227 . The idea is for me to start by upgrading my LUG's wiki instance. If no unsolvable problems are encountered, then upgrade HCoop's wiki instance as well. If no up-to-date Debian package is found (and there wasn't one, last time I checked), I could either:
228 . (a) make a Debian package, using the Debian patches against their {{{moin}}} package as a reference, or
229 . (b) backup the Debian additions (site-wide wiki farm settings), remove the {{{moiin}}} Debian package, and install it from source.
230
231 === References to how we do things now ===
232 [http://wiki.hcoop.net/ This wiki]
233
234 = Security =
235 Here are the security issues we need to worry about, sorting by resource categories of varying abstraction levels. What we mostly deal with here is avoiding negative consequences of actions by members with legitimate access to our servers.
236
237 == CPU time ==
238 We haven't really encountered any trouble with this literal resource yet. However, potential problems come in when we're talking about user dynamic web site programs called by a shared Apache daemon. Apache allocates a fixed set of child processes, and each pending dynamic web site program takes up one child process for the duration of its life. Enough infinite-looping or slow CGI scripts can bring Apache down for everyone.
239
240 === Current remedies ===
241 As per ResourceLimits, we use patched {{{suexec}}} programs to limit dynamic page generation programs to 10 seconds of running time. We also have a time-out for {{{mod_proxy}}} accesses, which we provide to allow members to implement dynamic web sites through their own daemons that the main Apache proxies.
242
243 == Disk usage ==
244 We can't let one person use up all of the disk space, now can we?
245
246 === Current remedies ===
247 We use group quotas so that members can be charged for files that they don't own. This is still hackish and allows some unintended behaviors. DaemonFileSecurity has more detail.
248
249 == Network bandwidth ==
250 We don't do a thing to limit this now, since our current host provides significantly more bandwidth than we need.
251
252 === Questions to be resolved ===
253 1. Should we start doing anything beyond monitoring?
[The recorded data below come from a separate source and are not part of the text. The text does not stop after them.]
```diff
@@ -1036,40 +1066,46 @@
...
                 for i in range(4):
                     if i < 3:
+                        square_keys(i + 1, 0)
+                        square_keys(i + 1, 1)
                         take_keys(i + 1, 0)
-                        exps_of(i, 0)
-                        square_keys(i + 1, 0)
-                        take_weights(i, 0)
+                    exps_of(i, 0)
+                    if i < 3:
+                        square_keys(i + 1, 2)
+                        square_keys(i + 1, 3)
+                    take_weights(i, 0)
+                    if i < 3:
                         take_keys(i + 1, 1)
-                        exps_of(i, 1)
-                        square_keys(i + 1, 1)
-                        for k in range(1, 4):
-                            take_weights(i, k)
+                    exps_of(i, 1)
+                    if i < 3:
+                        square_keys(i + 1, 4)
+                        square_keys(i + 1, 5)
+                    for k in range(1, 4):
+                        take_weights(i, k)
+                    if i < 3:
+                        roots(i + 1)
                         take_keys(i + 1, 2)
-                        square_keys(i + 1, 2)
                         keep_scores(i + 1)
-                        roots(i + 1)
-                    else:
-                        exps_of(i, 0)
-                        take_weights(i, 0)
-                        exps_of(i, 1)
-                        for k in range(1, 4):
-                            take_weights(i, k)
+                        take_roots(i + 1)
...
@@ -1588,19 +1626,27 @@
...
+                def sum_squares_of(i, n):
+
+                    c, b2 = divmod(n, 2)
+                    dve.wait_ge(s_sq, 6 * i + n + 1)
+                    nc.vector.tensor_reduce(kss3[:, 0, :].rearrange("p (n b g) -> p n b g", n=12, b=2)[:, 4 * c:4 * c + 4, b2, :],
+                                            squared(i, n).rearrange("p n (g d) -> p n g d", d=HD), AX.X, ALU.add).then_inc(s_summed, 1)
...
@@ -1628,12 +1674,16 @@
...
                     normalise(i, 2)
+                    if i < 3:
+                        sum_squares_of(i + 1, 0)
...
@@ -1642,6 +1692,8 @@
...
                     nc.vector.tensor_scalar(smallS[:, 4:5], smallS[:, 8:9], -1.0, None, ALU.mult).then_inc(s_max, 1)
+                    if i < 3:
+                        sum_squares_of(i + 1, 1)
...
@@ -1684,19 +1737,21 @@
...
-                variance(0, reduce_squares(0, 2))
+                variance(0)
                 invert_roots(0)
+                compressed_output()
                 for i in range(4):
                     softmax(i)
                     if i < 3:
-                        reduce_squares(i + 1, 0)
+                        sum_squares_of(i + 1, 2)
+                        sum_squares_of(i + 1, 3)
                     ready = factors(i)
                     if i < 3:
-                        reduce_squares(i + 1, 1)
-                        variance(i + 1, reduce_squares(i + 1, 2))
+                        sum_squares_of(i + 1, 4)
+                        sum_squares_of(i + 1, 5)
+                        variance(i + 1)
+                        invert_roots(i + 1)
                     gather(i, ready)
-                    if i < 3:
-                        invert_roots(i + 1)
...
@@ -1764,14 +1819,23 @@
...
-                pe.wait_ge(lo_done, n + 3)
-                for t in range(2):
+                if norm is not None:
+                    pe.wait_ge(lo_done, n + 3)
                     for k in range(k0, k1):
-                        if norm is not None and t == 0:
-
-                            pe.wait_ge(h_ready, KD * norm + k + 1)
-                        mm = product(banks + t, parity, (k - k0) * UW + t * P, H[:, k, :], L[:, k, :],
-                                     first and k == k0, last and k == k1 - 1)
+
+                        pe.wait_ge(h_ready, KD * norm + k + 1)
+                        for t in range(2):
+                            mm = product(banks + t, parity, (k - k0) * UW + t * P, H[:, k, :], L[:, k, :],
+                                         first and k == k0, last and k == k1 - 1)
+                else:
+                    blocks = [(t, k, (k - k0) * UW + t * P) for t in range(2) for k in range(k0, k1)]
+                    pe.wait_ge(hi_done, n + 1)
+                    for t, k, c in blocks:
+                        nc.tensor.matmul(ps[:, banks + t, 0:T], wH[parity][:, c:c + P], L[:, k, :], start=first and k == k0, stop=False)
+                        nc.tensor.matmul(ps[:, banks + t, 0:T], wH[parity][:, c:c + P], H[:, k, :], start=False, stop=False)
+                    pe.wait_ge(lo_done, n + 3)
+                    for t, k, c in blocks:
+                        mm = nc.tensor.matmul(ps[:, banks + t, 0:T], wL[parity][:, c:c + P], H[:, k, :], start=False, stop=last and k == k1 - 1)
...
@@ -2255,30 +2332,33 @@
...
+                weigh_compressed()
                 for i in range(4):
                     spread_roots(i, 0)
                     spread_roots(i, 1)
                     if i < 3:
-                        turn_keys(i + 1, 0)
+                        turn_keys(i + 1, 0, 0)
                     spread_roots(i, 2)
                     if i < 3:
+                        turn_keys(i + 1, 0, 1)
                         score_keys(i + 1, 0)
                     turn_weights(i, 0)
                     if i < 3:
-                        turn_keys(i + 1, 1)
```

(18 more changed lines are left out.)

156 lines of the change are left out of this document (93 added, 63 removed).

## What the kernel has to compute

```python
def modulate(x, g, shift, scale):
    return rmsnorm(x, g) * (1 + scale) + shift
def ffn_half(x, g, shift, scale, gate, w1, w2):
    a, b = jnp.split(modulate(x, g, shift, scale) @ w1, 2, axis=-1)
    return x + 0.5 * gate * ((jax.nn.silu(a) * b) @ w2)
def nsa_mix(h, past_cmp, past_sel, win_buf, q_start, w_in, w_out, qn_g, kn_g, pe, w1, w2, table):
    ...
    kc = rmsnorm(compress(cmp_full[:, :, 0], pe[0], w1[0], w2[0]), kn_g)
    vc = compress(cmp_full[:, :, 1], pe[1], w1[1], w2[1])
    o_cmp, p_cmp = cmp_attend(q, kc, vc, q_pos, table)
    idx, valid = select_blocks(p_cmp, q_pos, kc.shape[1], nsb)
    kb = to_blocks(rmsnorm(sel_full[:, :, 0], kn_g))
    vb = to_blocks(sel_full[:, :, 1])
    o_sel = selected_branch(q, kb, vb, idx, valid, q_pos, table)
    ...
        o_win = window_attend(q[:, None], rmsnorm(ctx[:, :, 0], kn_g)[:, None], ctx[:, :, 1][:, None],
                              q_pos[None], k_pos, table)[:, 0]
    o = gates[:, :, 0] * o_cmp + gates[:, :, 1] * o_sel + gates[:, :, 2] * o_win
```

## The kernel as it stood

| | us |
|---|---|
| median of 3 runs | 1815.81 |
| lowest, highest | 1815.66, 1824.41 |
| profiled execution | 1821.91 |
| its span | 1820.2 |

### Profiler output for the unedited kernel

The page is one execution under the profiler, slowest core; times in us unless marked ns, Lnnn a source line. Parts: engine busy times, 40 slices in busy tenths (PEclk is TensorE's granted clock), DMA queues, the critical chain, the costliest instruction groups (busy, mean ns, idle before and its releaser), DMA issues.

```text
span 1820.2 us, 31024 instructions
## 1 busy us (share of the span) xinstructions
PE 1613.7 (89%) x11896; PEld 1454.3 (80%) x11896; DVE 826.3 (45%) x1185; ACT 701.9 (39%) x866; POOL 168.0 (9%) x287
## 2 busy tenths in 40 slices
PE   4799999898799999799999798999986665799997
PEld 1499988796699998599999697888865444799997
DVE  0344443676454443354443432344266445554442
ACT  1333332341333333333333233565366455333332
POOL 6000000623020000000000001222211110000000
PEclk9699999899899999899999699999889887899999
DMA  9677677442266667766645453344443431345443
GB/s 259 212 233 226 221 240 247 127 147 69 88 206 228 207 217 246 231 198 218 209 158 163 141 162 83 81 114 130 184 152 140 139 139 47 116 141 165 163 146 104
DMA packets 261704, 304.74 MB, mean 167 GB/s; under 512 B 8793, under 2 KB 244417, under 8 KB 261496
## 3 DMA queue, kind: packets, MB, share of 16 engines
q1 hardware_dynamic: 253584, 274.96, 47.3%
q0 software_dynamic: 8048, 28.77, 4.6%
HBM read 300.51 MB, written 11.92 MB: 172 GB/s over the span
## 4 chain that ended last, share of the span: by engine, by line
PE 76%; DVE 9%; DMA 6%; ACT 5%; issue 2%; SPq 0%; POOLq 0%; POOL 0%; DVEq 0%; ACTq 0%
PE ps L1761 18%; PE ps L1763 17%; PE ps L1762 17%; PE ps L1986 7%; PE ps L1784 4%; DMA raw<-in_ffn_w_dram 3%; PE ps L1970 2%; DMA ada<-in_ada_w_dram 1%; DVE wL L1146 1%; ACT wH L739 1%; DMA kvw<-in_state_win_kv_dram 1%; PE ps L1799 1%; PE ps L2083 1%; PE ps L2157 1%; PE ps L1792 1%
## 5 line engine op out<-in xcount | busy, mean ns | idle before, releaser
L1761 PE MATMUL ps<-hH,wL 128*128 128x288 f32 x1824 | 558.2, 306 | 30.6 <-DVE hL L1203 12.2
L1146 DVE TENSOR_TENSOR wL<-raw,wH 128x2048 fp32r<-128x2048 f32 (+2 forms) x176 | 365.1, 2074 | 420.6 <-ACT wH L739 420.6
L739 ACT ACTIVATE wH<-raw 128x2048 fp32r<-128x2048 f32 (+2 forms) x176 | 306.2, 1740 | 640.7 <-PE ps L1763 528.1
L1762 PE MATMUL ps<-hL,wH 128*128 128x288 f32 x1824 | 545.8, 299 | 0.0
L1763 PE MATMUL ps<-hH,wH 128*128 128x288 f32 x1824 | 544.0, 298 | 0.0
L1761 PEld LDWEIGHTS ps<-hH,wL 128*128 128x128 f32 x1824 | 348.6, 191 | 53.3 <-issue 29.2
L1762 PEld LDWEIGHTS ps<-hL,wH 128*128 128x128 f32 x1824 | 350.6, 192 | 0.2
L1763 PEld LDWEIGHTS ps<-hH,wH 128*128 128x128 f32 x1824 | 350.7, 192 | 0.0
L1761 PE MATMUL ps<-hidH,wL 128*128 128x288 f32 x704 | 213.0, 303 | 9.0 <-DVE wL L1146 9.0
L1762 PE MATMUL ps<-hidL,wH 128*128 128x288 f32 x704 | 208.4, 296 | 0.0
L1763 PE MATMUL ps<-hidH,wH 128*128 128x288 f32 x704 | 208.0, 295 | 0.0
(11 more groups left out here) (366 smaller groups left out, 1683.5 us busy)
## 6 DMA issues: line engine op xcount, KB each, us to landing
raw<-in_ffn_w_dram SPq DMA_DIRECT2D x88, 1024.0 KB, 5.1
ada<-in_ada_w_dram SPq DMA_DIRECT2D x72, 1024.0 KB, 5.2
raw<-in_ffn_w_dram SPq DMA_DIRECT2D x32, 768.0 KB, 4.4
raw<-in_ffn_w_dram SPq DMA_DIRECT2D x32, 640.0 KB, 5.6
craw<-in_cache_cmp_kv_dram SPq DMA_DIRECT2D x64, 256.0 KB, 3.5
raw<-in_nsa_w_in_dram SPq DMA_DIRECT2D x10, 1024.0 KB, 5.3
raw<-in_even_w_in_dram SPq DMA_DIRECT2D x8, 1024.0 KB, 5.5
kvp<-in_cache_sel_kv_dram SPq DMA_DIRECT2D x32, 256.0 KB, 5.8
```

254 == Network connection privileges ==
255 It's good to follow least privilege in who is allowed to connect to/listen on which ports.
256
257 === Current remedies ===
258 We have a firewall system in place now. It uses a custom tool documented partially on FirewallRules.
259
260 == Number of processes ==
261 Fork bombs are no fun, and many resource limiting schemes are per-process and so require a limit on process creation to be effective.
262
263 === Current remedies ===
264 As per ResourceLimits, we use the {{{nproc}}} ulimit.
265
266 == RAM ==
267 This is probably the most surprising thing for novices to the hosting co-op planning biz. If you would classify yourself as such, then I bet you would leave RAM off your list of resources that need to be protected with explicit security measures!
268
269 Nonetheless, it may just be the most critical resource to control. In our experiences back when everything ran on Abulafia, the most common cause of system outage was some user running an out-of-control process that allocated all available memory, causing other processes to drop dead left and right as memory allocation calls failed. We're letting people run their own daemons 24/7, so this just can't be ignored.
270
271 === Current remedies ===
272 As per ResourceLimits, we use the {{{as}}} ulimit to put a cap on how much virtual memory a process can allocate.